Publicações onde é citado

« (...) Carlos Relvas (...) contratou vários mestres, provinientes de diversos pontos do país (...)

Estes mestres, entre outros, terão sido o próprio José Maria da Silveira, Domingos Valente de Couras (Salréu), António Pereira Penela (1838-1908), e Joaquim Baú (contemporaneo do "Saloio), de Marco de Canavezes, mestre itenerante e que vivia do pagamento das lições dadas pelo pais. O que testemunha uma influência directa da técnica de Lisboa em alguns dos jogadores e posteriores mestres do Ribatejo. »
Artigo «O Jogo do Pau em Portugal: processos de mudança, Universidade Nova de Lisboa» 1990 (ver mais)

«Primeiro dos grandes mestres da esgrima do pau , é a ele a quem se deve o primeiro desenvolvimentos neste ramo de desporto, não obstante ter havido outros mestres no seu tempo, deixou bons esgrimistas, como Domingos de Couras Salréu e Pedro Augusto da Silva que vieram a ser representantes da sua Escola, que foi na Travessa dos Inglesinhos e na Rua nova do Loureiro.

Fundador da Escola de Lisboa, que assim se chama, por ser um tipo de esgrima diferente do das províncias, o qual nós ainda hoje adoptamos, possivelmente aperfeiçoado.

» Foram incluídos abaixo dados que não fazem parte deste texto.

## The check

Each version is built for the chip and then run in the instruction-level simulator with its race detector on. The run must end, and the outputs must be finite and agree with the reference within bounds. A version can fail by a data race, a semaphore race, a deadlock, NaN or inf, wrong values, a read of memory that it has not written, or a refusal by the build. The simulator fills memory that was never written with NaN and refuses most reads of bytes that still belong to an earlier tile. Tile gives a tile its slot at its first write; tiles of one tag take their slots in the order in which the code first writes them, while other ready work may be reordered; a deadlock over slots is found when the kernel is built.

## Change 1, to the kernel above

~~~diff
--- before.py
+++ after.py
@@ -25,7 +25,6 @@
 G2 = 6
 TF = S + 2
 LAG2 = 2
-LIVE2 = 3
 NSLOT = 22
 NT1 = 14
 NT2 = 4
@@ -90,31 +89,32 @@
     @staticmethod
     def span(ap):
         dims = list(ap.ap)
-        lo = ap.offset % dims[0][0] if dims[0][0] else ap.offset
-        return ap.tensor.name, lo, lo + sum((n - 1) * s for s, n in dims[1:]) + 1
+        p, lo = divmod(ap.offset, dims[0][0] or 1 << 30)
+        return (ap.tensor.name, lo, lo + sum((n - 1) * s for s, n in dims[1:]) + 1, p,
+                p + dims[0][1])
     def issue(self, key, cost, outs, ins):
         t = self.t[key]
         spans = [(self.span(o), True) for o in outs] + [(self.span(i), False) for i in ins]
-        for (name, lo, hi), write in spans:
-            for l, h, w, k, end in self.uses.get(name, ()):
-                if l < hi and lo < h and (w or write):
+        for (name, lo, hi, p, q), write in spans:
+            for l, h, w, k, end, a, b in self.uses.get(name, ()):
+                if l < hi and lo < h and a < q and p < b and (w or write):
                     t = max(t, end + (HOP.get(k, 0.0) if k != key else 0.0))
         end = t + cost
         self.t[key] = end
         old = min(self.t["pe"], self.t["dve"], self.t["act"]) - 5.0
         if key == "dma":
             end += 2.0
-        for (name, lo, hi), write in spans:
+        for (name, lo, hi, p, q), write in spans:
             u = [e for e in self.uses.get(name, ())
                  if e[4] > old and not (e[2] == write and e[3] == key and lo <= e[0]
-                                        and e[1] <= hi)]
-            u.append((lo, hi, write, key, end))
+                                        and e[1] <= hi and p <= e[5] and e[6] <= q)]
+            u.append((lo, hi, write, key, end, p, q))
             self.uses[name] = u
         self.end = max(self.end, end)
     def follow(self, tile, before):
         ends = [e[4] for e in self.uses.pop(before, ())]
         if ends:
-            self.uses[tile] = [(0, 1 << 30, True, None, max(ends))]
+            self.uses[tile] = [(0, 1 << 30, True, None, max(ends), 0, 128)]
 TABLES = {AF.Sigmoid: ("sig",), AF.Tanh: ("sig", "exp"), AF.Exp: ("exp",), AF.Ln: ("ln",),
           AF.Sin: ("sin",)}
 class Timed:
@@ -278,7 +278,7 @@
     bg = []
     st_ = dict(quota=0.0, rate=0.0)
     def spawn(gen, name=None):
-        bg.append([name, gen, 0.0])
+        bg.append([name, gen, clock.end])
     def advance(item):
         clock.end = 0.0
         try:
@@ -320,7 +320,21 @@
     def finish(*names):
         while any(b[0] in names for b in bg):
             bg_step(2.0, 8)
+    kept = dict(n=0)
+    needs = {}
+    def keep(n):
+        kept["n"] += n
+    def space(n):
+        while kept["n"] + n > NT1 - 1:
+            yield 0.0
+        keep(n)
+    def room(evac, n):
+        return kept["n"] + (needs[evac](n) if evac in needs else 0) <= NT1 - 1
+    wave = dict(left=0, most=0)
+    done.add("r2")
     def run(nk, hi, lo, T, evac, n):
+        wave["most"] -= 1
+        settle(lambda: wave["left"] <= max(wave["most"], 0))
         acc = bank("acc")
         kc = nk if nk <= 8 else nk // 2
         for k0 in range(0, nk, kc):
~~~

Em menino foi cantor de igreja e mais tarde praticou o jogo do pau.

Tinha à sua porta uma pedra muito grande e pesada com que media forças com a rapaziada do seu tempo. Deixou uma fama monumental como esgrimista do pau e foi mestre do nosso popularissimo e grande Rei D. Carlos.

Nasceu na Calçada da Graça nº 13 em Lisboa, no ano de 1805 e faleceu, com a idade de 83, em 1888.

(...)

José Maria da Silveira, deu lições na Rua Nova do Loureiro e Largo dos Inglesinhos (última escola), em Lisboa. »
CAÇADOR, António Nunes, Jogo do Pau: esgrima nacional, Lisboa: ed. Autor, 1963 (sobre o livro)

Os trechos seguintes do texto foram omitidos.